FDI becomes necessary because many governments especially in the developing and third worlds cannot afford the kind of capital necessary for setting up of industrial facilities or singly rolling out infrastructural projects like airports development.
Convincing foreign investors to invest in a country is not easy. It is for this reason that governments engage public relations firms and carry out fully fledged marketing campaigns. The aim of such campaigns is to help potential investors realize the investment potential in given countries. To effectively campaign and create awareness about investment opportunities, many countries have well organized agencies that promote investment. IDA in Ireland has been very instrumental in helping attract FDI through its promotional programs.
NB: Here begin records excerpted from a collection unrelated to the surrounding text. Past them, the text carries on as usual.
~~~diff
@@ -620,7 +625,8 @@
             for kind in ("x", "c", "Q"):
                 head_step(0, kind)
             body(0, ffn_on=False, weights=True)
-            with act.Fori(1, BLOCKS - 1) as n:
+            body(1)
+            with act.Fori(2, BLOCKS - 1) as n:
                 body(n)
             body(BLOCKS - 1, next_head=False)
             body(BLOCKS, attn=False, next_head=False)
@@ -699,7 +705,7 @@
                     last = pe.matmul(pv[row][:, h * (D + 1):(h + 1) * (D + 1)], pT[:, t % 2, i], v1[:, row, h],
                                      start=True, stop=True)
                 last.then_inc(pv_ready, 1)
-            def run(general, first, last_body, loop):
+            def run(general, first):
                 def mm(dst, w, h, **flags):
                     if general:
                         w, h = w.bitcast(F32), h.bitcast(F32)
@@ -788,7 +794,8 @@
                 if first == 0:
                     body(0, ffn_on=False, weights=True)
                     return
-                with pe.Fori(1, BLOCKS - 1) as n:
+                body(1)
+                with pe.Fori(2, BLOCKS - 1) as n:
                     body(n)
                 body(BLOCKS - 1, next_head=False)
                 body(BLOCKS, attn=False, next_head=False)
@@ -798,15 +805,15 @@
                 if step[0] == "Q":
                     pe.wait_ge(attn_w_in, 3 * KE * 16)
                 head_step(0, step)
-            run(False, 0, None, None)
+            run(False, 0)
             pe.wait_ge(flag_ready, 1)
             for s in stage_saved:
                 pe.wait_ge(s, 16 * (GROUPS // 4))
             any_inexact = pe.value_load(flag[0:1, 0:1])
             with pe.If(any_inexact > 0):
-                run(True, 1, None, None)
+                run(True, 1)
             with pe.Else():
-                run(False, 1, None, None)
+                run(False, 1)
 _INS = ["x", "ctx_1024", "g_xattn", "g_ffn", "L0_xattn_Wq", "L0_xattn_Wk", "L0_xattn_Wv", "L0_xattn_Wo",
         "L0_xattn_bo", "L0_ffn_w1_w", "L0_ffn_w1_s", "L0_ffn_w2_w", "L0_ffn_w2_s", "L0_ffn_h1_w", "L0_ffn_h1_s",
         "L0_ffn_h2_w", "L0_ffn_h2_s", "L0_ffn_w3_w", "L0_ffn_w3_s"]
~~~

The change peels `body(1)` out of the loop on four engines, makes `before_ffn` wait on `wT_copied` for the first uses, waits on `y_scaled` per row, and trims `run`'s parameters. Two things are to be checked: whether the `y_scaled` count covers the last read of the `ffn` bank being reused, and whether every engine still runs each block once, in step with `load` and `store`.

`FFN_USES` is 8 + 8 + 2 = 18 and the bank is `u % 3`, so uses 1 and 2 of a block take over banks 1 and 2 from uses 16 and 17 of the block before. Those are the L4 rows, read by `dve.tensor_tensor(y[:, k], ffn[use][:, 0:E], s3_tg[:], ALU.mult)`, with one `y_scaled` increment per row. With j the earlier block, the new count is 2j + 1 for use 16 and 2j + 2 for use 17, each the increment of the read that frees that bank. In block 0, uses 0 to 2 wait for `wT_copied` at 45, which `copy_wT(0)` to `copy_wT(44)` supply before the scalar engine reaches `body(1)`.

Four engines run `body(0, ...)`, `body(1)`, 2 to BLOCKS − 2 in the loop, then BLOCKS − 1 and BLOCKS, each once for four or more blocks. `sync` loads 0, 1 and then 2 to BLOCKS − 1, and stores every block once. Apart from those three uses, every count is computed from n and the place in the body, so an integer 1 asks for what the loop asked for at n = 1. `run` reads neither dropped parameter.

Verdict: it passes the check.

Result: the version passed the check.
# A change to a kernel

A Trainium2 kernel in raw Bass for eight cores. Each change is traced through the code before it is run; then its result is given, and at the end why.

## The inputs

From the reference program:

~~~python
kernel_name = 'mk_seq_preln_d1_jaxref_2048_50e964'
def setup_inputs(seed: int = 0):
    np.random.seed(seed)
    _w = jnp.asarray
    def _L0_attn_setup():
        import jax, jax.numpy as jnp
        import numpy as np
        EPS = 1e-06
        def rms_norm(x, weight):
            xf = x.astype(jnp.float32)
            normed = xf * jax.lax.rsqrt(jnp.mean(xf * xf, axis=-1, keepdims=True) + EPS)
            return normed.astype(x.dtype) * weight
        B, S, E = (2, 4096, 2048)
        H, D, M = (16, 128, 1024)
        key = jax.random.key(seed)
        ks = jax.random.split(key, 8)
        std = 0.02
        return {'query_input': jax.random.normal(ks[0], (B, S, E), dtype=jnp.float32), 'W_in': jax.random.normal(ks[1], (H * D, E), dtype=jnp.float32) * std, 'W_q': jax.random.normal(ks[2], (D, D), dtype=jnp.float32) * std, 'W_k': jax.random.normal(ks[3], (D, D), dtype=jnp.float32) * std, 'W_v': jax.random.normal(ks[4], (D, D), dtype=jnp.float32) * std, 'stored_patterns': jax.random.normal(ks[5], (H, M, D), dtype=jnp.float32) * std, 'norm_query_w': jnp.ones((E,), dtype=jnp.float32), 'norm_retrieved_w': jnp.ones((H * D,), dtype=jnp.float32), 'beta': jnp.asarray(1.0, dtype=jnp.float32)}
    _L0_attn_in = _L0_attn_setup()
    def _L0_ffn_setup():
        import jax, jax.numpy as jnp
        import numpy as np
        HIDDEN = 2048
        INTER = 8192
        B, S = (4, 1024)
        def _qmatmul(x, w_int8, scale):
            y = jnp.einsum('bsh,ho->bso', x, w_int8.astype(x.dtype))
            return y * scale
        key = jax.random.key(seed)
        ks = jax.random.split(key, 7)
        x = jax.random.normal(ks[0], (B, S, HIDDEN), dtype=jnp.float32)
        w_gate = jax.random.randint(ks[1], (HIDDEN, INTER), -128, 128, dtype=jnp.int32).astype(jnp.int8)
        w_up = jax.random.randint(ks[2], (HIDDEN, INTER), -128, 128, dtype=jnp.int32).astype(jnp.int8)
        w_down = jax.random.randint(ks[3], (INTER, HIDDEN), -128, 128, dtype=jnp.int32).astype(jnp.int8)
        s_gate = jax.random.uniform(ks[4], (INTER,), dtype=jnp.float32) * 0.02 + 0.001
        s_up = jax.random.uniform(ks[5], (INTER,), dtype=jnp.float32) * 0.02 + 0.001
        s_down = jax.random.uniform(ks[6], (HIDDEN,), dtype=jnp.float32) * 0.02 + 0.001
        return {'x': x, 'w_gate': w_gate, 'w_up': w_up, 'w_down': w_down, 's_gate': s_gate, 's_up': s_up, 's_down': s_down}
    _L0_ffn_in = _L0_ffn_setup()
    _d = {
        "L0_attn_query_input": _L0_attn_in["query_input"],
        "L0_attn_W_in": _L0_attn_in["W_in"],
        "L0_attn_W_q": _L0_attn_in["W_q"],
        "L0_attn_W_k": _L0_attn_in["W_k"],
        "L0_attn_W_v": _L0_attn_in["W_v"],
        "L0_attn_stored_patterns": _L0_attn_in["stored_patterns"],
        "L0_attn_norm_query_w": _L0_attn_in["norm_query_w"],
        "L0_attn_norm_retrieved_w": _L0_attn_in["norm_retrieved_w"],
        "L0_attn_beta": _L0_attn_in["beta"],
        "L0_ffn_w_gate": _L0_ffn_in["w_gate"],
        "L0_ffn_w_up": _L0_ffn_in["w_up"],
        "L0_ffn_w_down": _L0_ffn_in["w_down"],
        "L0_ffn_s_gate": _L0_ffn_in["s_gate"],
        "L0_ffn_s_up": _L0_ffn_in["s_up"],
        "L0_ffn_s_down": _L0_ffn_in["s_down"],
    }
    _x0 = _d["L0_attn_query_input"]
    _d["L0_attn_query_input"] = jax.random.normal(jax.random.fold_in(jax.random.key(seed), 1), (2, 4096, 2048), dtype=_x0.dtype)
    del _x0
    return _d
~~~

Foreign investors are not philanthropists; therefore, they do not invest where they do not foresee awesome returns or profits. Therefore, to discourage or encourage FDI, a government has to look into the attractiveness of its economy and play around with its control on industries in the economy.
Some of the control measures a country can manipulate include taxes, licensing, laws regarding partnerships with foreigners, risk security etc. By manipulating such measures, a country encourages international trading or discourages the same completely.
One factor that largely attracts foreign direct investment is availability of natural resources. However, availability of resources alone is not enough; government policies on resource management either attract or discourage investors. Much foreign direct investment goes into the oil well in the Arab world.
However, some oil rich countries have over time attracted more FDI than others. For example, for a long time, UAE has been the centre of the Arab world; attracting the bulk of FDI. However, in the recent past, small countries like Qatar have become the centre of focus. The countries attract FDI because they have natural resources (oil) but, most importantly, they have instituted friendly government control or policies with regard to the resources. When a country with resources applies anti-FDI policies, it affects growth of international trade.
Another factor that a government has to look into to attract foreign direct investment is the infrastructure. Depending on infrastructural developments, a government indirectly controls what sectors are invested into. Investors only go into a country where operation costs allow for a handsome return on investment. Therefore, when a country improves its airports, road transport and has good water access (ports), it is more likely to attract higher FDI than another with poor roads or one that is landlocked.
Privatization policies also attract or discourage FDI. In the recent past, due to the structural adjustment programs demanded of Africa by the IMF, most national companies were privatized.
A consistent privatization policy often attracts foreign investors. For instance, most telecommunication companies in Africa are owned in part by foreign investors. Taking Kenya as an example, Vodafone from the UK has a majority stake in Safaricom a leading telecommunication company. Privatization and participation of foreign investors helps integrate small economies into the international business.